* [EXERCISE AIM]
Go through the entries and say how many lines contain the string "remedies". The number is the whole answer.

────────────────────

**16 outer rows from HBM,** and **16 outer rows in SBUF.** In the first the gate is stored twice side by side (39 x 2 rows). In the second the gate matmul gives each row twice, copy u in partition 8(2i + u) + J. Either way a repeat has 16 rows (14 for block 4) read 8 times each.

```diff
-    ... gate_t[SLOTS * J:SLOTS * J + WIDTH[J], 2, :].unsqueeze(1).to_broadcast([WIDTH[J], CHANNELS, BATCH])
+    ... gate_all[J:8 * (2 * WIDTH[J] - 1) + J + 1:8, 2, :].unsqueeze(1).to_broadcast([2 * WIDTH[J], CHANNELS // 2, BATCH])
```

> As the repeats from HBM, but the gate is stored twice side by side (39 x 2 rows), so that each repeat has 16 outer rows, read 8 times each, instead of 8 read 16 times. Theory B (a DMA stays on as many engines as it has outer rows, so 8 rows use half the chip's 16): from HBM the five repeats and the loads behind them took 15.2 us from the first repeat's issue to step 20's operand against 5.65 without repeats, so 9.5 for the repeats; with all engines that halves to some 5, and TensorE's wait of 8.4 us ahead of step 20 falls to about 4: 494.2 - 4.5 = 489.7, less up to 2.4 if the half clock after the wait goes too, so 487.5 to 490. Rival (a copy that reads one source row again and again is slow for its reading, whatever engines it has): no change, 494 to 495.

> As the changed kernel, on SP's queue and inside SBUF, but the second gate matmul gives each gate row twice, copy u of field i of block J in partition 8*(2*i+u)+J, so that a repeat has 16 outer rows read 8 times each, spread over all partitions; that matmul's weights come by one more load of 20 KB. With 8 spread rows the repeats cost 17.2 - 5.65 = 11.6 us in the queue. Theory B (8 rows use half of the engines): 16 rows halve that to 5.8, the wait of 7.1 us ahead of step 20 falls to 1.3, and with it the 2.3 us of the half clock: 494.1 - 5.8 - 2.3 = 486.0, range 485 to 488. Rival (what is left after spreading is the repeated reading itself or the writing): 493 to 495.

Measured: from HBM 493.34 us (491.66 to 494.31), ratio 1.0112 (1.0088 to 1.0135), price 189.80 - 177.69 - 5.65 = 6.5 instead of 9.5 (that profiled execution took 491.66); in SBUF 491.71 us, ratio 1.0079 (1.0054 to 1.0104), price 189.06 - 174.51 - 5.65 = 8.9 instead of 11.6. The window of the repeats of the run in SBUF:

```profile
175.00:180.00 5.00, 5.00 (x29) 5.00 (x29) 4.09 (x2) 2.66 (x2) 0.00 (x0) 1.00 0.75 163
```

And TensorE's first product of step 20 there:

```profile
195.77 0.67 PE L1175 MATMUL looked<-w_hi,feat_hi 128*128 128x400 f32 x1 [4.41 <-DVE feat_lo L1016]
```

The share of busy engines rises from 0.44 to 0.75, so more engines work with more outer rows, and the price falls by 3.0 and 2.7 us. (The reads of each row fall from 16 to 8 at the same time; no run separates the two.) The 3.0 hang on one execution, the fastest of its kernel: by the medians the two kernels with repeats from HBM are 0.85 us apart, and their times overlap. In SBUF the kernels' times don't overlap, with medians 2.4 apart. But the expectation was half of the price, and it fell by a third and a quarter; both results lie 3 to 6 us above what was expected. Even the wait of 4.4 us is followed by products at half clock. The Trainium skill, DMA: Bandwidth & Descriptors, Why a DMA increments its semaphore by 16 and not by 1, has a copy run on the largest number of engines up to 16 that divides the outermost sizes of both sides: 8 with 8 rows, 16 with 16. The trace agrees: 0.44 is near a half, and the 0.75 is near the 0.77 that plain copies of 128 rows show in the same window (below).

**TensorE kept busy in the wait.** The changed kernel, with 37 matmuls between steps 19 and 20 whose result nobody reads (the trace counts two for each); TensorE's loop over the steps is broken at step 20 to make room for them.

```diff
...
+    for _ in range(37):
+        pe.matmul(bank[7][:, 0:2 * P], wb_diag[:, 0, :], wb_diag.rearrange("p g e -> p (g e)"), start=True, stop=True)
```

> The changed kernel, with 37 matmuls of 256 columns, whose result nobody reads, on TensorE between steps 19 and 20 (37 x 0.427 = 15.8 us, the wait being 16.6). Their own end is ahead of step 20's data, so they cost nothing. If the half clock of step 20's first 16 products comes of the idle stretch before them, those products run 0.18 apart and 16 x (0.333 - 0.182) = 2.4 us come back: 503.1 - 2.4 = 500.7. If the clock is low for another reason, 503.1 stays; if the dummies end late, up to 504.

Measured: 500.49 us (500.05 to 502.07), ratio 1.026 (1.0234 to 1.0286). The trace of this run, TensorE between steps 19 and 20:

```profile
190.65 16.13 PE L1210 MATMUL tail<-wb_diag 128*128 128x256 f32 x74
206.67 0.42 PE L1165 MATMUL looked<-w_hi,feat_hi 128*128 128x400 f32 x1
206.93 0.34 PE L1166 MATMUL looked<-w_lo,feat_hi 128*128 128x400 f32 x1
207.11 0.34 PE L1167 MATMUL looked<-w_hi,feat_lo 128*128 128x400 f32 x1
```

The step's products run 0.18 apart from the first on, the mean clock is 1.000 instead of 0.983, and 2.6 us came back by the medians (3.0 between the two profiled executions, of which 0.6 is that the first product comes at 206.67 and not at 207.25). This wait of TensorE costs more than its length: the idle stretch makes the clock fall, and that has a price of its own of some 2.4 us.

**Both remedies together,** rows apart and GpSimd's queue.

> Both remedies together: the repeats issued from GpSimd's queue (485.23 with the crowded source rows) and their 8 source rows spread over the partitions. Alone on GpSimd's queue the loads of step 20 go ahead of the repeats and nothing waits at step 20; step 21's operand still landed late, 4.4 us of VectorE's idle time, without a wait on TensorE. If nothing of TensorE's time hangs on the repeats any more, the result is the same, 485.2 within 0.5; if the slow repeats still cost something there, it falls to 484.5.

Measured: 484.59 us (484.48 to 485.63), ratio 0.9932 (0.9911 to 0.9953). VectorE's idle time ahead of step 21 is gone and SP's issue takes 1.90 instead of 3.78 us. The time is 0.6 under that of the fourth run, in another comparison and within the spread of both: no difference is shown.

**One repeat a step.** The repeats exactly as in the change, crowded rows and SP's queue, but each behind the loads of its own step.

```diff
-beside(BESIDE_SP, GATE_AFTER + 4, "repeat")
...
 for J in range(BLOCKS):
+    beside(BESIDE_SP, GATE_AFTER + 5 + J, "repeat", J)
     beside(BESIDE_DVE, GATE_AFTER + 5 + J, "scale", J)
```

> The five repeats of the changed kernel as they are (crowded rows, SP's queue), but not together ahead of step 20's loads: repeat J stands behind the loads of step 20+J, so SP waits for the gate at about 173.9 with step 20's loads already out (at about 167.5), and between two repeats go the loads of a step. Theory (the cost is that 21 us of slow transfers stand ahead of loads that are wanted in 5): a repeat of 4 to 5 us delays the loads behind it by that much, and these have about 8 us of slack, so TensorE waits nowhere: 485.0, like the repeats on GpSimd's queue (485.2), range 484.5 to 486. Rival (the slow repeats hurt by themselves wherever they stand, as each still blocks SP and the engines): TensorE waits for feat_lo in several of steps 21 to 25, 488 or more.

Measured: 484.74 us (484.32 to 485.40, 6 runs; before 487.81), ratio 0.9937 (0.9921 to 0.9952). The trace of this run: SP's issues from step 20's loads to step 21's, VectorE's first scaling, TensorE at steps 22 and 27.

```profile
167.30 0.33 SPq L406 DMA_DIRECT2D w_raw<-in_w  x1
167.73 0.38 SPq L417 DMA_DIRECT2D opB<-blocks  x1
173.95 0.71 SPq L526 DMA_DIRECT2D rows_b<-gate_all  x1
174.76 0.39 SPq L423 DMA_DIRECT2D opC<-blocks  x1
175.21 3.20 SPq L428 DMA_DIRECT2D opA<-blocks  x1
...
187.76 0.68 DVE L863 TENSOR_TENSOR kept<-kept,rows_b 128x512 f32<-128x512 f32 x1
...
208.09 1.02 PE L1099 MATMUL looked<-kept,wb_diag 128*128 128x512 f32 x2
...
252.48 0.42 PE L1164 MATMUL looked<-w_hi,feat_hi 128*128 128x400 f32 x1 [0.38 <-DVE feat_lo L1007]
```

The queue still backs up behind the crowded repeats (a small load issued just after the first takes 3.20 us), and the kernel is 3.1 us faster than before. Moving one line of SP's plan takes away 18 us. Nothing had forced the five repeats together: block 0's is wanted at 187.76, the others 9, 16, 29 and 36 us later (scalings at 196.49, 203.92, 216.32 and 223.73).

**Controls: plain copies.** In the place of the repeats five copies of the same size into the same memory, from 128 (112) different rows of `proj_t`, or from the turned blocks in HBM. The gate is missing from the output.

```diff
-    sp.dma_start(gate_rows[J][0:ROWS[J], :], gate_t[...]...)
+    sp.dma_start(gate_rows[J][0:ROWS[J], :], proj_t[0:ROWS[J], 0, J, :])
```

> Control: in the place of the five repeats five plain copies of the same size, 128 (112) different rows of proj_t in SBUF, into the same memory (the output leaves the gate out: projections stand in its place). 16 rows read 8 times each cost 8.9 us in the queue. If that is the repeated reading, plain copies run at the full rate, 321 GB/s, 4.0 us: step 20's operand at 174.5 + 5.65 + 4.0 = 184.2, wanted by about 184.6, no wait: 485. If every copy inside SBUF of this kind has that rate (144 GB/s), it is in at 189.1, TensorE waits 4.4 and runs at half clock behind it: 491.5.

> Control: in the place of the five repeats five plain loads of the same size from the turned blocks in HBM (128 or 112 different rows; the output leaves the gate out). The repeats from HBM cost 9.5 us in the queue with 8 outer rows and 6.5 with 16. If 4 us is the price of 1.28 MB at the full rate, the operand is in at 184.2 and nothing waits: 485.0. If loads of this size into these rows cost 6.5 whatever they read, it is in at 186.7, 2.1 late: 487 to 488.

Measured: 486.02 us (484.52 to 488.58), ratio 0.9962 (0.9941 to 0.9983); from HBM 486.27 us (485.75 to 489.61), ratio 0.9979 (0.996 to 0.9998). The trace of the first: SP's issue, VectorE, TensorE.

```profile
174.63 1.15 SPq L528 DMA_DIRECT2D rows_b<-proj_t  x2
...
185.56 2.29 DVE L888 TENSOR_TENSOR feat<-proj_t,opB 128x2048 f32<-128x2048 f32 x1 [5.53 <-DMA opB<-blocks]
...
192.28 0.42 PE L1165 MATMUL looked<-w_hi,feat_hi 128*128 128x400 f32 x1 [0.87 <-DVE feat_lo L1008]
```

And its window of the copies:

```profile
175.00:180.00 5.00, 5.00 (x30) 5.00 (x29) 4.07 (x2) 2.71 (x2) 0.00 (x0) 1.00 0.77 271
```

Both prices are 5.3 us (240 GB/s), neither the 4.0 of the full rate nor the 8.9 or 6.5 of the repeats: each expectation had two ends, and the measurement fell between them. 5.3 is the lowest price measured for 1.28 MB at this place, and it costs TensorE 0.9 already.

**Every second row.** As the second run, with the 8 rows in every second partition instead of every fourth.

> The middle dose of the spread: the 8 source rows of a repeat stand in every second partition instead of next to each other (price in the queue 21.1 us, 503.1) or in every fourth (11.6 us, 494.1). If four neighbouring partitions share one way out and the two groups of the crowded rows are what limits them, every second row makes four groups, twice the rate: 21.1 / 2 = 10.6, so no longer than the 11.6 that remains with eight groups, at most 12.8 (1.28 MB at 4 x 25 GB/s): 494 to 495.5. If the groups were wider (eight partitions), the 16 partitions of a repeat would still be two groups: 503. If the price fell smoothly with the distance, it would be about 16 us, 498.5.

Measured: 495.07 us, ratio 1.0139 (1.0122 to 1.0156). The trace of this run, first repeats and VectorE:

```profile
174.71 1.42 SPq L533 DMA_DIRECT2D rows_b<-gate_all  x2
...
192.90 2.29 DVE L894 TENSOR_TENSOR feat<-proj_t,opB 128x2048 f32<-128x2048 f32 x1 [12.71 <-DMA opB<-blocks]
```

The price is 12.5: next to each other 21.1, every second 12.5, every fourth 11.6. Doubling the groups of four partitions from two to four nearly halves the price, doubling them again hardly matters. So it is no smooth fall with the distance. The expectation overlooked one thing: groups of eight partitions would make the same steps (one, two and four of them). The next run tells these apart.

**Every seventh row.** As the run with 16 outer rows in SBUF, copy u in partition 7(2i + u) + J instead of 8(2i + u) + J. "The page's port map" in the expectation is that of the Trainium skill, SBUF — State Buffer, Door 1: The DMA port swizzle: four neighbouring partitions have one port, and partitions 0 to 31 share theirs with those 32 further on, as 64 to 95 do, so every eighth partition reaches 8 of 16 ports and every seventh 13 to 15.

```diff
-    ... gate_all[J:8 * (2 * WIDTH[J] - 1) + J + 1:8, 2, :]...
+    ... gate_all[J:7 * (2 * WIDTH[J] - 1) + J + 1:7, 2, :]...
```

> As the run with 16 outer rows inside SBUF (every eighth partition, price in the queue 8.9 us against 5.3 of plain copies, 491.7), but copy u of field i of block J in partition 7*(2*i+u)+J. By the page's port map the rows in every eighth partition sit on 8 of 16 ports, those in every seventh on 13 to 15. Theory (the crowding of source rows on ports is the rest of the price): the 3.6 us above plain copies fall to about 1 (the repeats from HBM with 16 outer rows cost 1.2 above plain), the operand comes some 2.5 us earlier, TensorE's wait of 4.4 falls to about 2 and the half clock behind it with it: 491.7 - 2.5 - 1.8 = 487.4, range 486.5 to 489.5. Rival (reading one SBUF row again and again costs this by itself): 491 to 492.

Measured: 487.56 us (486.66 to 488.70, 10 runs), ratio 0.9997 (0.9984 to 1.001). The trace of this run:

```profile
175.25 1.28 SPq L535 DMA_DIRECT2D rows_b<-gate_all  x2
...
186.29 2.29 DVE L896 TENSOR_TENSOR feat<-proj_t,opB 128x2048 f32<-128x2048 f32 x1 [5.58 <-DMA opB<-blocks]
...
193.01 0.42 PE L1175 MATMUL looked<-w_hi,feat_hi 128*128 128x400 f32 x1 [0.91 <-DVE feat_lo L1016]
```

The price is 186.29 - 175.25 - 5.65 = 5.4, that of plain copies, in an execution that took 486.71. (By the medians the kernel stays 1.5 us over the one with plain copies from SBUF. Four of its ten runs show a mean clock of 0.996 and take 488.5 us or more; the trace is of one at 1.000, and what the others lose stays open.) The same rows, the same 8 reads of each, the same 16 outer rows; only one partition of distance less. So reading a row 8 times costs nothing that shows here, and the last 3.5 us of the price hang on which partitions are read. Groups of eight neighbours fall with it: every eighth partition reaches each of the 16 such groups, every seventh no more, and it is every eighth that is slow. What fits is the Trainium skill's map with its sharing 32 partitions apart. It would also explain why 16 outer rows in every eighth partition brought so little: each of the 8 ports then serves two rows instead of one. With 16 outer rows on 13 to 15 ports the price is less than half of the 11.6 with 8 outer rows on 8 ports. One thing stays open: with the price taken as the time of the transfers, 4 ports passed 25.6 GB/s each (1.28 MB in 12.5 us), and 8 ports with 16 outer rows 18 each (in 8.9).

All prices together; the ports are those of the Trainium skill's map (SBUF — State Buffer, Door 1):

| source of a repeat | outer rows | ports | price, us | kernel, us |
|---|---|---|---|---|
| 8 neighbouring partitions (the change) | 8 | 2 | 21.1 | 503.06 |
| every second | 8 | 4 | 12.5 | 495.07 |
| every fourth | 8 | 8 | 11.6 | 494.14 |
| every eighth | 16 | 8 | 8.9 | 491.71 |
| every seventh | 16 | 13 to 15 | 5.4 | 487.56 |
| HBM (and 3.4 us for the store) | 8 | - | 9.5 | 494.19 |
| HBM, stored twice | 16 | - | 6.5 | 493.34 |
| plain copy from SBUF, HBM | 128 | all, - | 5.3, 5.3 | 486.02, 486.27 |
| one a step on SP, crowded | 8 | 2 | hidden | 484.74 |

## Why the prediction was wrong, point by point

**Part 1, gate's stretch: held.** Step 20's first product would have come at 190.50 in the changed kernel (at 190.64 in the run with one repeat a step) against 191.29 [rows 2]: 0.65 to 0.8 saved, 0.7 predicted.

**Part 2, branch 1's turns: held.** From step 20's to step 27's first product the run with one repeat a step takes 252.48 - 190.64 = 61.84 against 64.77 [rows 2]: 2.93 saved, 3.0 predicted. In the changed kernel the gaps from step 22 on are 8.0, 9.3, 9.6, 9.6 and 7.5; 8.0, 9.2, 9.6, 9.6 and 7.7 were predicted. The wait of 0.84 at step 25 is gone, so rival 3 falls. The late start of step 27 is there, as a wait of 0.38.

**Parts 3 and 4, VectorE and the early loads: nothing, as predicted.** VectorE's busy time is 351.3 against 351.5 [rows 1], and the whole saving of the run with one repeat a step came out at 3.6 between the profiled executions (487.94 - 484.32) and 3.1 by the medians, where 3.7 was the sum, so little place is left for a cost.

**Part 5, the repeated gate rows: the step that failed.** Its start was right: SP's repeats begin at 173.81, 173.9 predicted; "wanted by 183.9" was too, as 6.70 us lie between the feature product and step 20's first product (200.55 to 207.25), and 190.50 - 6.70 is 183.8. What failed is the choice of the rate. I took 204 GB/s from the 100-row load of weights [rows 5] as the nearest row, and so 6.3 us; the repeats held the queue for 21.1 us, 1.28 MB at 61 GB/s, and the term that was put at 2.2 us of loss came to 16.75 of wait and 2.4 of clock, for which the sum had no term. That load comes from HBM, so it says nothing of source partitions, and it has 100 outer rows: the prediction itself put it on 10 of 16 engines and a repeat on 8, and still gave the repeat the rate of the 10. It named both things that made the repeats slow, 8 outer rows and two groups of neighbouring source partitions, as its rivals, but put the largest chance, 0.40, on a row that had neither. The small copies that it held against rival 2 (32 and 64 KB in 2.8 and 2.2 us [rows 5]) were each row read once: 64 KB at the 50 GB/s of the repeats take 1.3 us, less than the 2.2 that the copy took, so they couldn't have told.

────────────────────

* [EXERCISE ANSWER]
2